SPEAKER_00Um, when you started working on this, how long ago was it?
Michealle GadyUm I was 28, so it was a long time ago.
SPEAKER_00I feel like with having the experiencing being able to see that firsthand at a young age, I mean, I know I'm the young one is saying this, but 30-year-old saying it. But um, I just, you know, with with what you experienced with getting to know Eddie, learning him, how he inspired you, and then you got into this world and learned from a young age of like what I'm doing actually helps people. I'd like to continue doing that. I feel like the things that we see, like we, you know, healthcare doesn't need to be this bureaucratic monster. If you just stay on the focus, we're trying to help people, things can change. We're doing it for the people. And I just um I don't know. I was I've unfortunately looked at the news yesterday, and um I try not to do that. I try not to do that. It's just uh it makes me sad, but like seeing different things in the news, and it's uh the I come to that question, like how we lost sight that we are trying to help the people, like who are we trying to solve this for? We're not we're not giving somebody an ego trip, we're not trying to make someone feel special about themselves, it's the collective, you know. And um, I feel like that's it's it's a powerful story that you've learned that and that you were able to impact someone's life. And with that one particular woman coming to you, even though she was one, I feel like there were many that were so grateful for it. And there's that too.

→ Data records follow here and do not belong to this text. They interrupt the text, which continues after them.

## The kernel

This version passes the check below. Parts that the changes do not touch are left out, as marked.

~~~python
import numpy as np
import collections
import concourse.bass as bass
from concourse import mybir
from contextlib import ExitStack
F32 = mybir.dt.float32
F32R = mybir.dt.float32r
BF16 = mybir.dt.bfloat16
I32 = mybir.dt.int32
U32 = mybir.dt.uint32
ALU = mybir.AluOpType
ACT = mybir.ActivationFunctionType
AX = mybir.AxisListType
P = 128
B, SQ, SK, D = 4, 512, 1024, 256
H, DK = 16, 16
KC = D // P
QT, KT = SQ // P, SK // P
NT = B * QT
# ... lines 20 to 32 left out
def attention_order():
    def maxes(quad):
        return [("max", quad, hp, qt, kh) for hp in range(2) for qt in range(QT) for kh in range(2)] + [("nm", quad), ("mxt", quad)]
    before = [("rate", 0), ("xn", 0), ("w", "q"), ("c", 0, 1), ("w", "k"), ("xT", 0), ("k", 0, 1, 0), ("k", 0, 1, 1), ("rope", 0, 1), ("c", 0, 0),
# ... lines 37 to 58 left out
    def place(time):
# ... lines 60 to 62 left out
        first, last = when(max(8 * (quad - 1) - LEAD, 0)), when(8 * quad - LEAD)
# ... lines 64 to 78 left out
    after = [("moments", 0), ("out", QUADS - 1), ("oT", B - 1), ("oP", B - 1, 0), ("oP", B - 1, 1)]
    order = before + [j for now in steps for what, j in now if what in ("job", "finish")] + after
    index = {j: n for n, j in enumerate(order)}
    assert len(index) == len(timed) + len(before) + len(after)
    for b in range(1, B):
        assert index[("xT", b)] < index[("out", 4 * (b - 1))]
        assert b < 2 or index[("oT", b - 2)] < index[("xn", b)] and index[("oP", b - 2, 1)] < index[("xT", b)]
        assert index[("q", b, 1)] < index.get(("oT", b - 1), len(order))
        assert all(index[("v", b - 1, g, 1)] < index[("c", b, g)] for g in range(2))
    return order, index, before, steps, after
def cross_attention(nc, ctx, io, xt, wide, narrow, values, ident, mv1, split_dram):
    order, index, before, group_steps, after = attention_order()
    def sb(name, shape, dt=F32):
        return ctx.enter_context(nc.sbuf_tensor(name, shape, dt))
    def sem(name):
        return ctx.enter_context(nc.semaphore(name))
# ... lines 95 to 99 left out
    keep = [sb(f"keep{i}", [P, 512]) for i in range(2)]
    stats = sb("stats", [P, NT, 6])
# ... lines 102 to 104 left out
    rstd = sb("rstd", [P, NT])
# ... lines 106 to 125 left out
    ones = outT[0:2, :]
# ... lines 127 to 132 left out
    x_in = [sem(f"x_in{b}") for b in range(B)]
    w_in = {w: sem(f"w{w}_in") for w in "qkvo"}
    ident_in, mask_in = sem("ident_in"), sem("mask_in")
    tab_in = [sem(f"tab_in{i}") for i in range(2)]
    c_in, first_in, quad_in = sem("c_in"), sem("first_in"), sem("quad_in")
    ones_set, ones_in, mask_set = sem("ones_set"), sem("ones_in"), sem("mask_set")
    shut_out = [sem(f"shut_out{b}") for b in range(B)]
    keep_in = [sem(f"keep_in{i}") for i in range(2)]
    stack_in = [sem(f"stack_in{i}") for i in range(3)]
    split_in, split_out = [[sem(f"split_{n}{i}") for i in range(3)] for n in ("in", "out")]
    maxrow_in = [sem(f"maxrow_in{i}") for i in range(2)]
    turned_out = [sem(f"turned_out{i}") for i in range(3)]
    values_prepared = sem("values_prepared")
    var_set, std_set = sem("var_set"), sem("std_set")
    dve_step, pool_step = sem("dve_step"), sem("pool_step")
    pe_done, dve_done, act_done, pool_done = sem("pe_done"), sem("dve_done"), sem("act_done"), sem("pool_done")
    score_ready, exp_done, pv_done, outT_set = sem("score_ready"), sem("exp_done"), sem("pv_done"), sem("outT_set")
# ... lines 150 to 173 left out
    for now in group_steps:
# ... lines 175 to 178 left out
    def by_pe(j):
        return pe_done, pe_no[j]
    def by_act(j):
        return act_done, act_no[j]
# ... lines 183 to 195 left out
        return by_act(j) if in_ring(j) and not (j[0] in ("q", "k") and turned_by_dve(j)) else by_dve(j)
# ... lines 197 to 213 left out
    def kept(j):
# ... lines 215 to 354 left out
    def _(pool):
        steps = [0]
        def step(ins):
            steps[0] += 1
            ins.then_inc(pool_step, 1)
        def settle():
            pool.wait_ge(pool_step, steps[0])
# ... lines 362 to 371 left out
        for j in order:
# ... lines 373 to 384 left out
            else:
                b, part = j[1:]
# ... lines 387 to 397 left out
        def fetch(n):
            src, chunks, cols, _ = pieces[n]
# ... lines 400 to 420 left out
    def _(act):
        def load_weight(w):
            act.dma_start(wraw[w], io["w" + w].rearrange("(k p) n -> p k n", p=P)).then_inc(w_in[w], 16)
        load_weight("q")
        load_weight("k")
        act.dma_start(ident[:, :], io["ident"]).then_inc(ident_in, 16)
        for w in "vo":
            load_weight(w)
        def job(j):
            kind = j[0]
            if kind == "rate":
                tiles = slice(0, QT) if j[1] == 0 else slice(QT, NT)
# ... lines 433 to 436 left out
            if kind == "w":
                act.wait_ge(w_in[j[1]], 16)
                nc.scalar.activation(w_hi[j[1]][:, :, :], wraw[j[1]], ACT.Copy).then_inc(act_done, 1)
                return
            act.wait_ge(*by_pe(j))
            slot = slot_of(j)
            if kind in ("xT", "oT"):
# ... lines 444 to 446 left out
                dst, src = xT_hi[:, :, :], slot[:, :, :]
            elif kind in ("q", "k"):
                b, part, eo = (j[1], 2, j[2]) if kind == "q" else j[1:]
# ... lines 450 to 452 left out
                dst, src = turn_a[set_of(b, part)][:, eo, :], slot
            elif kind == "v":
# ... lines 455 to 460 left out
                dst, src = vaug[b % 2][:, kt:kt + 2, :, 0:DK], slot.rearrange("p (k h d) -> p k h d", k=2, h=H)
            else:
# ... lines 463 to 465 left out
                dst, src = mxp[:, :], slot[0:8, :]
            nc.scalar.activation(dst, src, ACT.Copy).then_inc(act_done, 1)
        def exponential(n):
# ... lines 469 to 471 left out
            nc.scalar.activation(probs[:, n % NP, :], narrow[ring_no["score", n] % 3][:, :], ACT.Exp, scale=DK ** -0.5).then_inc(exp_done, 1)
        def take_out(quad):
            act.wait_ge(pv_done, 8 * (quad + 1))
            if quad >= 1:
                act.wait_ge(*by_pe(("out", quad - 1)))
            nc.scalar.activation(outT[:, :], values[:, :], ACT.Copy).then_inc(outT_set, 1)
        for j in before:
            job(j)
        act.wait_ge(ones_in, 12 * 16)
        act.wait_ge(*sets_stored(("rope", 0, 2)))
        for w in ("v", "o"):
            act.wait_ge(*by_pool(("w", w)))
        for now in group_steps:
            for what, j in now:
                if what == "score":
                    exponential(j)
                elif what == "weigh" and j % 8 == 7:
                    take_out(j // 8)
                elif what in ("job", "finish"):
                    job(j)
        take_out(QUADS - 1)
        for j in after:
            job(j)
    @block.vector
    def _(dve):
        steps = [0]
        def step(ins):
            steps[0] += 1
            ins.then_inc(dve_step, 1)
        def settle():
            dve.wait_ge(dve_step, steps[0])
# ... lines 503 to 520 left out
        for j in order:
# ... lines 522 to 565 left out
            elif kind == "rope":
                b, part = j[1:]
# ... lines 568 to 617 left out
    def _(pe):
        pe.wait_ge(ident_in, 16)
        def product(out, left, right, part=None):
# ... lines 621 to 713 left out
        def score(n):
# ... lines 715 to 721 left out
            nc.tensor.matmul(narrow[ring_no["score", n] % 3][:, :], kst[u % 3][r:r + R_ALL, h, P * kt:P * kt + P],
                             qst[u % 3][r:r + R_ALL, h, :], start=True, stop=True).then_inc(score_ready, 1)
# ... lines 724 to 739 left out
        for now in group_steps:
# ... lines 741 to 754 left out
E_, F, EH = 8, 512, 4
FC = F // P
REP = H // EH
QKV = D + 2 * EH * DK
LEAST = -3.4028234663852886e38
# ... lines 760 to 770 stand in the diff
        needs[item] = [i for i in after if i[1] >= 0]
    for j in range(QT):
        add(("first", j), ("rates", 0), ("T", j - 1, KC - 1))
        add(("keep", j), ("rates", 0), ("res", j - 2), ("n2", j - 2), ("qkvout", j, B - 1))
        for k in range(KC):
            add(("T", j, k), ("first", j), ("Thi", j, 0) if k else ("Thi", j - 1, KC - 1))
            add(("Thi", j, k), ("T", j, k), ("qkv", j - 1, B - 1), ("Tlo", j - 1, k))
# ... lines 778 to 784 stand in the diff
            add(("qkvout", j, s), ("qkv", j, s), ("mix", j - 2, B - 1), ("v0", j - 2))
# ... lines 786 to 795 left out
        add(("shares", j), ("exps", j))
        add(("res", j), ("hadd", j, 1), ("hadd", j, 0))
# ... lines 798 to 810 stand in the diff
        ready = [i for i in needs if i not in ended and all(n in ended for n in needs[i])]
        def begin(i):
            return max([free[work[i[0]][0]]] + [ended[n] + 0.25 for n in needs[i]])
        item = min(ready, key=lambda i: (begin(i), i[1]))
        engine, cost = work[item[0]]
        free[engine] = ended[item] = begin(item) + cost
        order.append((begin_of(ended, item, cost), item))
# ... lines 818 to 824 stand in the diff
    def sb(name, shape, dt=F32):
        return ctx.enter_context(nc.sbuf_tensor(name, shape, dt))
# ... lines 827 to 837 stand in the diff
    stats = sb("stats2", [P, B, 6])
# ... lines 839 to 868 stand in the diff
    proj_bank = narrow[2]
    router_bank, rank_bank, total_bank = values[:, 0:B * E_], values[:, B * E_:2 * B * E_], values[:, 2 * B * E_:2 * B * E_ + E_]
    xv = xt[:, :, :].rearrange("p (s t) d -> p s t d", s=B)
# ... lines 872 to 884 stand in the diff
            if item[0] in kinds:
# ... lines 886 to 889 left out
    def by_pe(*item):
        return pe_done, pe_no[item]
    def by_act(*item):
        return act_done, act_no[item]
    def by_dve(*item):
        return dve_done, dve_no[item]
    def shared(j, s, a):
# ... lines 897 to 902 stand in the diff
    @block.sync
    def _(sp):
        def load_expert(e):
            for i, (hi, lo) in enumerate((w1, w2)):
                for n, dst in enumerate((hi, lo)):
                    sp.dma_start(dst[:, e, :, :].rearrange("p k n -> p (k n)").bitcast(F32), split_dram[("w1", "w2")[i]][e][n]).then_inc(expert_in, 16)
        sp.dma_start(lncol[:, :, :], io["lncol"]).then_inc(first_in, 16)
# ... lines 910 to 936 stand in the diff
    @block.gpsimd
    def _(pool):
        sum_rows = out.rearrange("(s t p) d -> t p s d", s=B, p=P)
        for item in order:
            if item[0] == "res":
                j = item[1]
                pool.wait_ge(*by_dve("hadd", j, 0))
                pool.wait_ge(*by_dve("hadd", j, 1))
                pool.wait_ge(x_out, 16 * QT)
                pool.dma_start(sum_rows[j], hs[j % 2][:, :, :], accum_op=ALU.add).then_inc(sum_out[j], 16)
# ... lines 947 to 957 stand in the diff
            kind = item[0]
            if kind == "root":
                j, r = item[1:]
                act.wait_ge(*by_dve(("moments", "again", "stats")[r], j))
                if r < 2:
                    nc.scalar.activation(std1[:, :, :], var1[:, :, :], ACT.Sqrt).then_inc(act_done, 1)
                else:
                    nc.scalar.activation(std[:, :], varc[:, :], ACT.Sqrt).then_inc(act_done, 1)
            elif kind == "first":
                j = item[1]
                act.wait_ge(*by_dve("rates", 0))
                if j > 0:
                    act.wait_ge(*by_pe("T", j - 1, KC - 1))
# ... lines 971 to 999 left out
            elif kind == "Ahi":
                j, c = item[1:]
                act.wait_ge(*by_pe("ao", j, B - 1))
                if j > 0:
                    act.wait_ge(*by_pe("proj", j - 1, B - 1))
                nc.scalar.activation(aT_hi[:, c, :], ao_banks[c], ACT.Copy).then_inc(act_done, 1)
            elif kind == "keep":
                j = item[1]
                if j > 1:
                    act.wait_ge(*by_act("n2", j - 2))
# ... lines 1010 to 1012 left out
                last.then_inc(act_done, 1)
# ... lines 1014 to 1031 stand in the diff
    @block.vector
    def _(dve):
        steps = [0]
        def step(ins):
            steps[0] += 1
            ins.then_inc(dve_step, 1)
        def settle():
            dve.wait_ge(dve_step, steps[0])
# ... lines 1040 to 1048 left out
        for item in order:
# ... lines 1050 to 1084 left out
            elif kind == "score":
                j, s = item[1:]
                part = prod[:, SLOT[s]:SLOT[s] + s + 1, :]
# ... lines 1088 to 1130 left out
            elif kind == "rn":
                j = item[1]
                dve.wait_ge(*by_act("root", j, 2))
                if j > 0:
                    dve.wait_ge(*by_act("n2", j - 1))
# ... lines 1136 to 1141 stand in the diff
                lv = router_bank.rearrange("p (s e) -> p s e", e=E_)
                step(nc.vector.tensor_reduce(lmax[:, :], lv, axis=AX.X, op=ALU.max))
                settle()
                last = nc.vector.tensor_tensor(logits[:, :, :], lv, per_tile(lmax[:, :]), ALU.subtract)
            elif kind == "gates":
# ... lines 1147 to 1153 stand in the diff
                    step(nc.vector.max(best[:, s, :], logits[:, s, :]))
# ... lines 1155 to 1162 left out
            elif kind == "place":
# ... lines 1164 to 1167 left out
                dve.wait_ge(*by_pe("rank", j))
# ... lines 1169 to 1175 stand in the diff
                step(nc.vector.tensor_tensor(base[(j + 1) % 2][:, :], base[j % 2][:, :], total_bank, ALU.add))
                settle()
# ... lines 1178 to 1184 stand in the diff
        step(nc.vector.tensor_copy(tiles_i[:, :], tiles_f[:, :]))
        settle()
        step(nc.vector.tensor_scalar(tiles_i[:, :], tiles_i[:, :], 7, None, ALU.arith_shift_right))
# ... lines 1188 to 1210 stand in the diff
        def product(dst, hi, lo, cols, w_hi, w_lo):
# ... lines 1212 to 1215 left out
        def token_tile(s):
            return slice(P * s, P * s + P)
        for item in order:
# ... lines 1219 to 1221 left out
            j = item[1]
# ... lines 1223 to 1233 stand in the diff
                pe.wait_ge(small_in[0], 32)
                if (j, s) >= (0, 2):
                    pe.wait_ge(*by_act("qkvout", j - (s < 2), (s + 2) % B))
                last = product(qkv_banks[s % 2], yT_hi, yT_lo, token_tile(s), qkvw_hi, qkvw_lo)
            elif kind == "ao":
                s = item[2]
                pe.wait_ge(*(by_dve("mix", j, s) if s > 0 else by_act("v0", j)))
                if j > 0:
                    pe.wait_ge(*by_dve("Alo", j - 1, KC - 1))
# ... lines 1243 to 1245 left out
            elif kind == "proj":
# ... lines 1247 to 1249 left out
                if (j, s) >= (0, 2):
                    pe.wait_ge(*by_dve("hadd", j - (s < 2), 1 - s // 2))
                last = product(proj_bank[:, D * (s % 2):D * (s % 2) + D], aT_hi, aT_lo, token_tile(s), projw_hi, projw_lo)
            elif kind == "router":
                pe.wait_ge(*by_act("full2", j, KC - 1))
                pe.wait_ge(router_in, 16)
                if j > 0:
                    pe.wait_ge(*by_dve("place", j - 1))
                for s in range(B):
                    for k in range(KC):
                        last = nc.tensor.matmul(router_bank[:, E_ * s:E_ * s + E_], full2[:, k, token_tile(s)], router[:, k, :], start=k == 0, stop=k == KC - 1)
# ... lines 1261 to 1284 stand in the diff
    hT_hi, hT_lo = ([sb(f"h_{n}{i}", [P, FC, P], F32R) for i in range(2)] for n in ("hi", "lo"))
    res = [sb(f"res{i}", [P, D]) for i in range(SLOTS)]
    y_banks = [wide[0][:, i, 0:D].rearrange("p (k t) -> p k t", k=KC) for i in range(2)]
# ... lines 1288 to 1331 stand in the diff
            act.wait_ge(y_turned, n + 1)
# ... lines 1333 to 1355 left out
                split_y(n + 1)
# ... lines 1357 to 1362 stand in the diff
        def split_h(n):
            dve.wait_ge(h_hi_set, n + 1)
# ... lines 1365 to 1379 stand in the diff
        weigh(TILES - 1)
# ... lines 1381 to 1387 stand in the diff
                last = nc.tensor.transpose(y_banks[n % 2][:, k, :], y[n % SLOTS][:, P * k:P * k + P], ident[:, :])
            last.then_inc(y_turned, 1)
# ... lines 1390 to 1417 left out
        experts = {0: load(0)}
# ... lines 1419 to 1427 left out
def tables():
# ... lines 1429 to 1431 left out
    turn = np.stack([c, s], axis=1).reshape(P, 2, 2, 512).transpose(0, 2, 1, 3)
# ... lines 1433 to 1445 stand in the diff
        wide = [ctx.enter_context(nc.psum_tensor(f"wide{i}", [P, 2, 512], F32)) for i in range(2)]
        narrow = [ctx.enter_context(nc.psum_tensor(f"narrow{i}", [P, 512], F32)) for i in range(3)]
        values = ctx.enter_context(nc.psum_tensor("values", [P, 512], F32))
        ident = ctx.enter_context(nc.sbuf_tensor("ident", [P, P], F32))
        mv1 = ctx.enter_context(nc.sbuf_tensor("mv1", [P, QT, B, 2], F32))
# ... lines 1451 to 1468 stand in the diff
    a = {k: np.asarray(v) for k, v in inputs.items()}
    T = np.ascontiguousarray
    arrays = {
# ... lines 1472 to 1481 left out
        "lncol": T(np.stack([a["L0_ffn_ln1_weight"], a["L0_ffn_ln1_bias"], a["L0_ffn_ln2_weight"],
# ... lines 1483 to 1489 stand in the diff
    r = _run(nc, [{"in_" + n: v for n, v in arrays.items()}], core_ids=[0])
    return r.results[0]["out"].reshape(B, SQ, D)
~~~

Michealle GadyAnd I know, I know, you know, it made a huge difference to a lot of people. It was um it was significant. I it was um, you know, it's amazing to be a part of something like that, to be a part of getting um identifying an issue and working with smart and amazing people um to get a law passed that has such a um an impact. It certainly was um a remarkable experience, but truly at the end of the day, it was um it meant so much to her that she, you know, it's not easy to get from it's not easy to drive from New York to DC. And then, you know, she we spent like two hours talking and she got in her car and she went back home. Like that was her purpose for coming, and it was um I was grateful for it.
SPEAKER_00So um shifting gears a little bit, let's talk about Audromatus. You founded the firm over seven years ago. What inspired you to create the company and um what it is it that you hope to achieve through Audromatus?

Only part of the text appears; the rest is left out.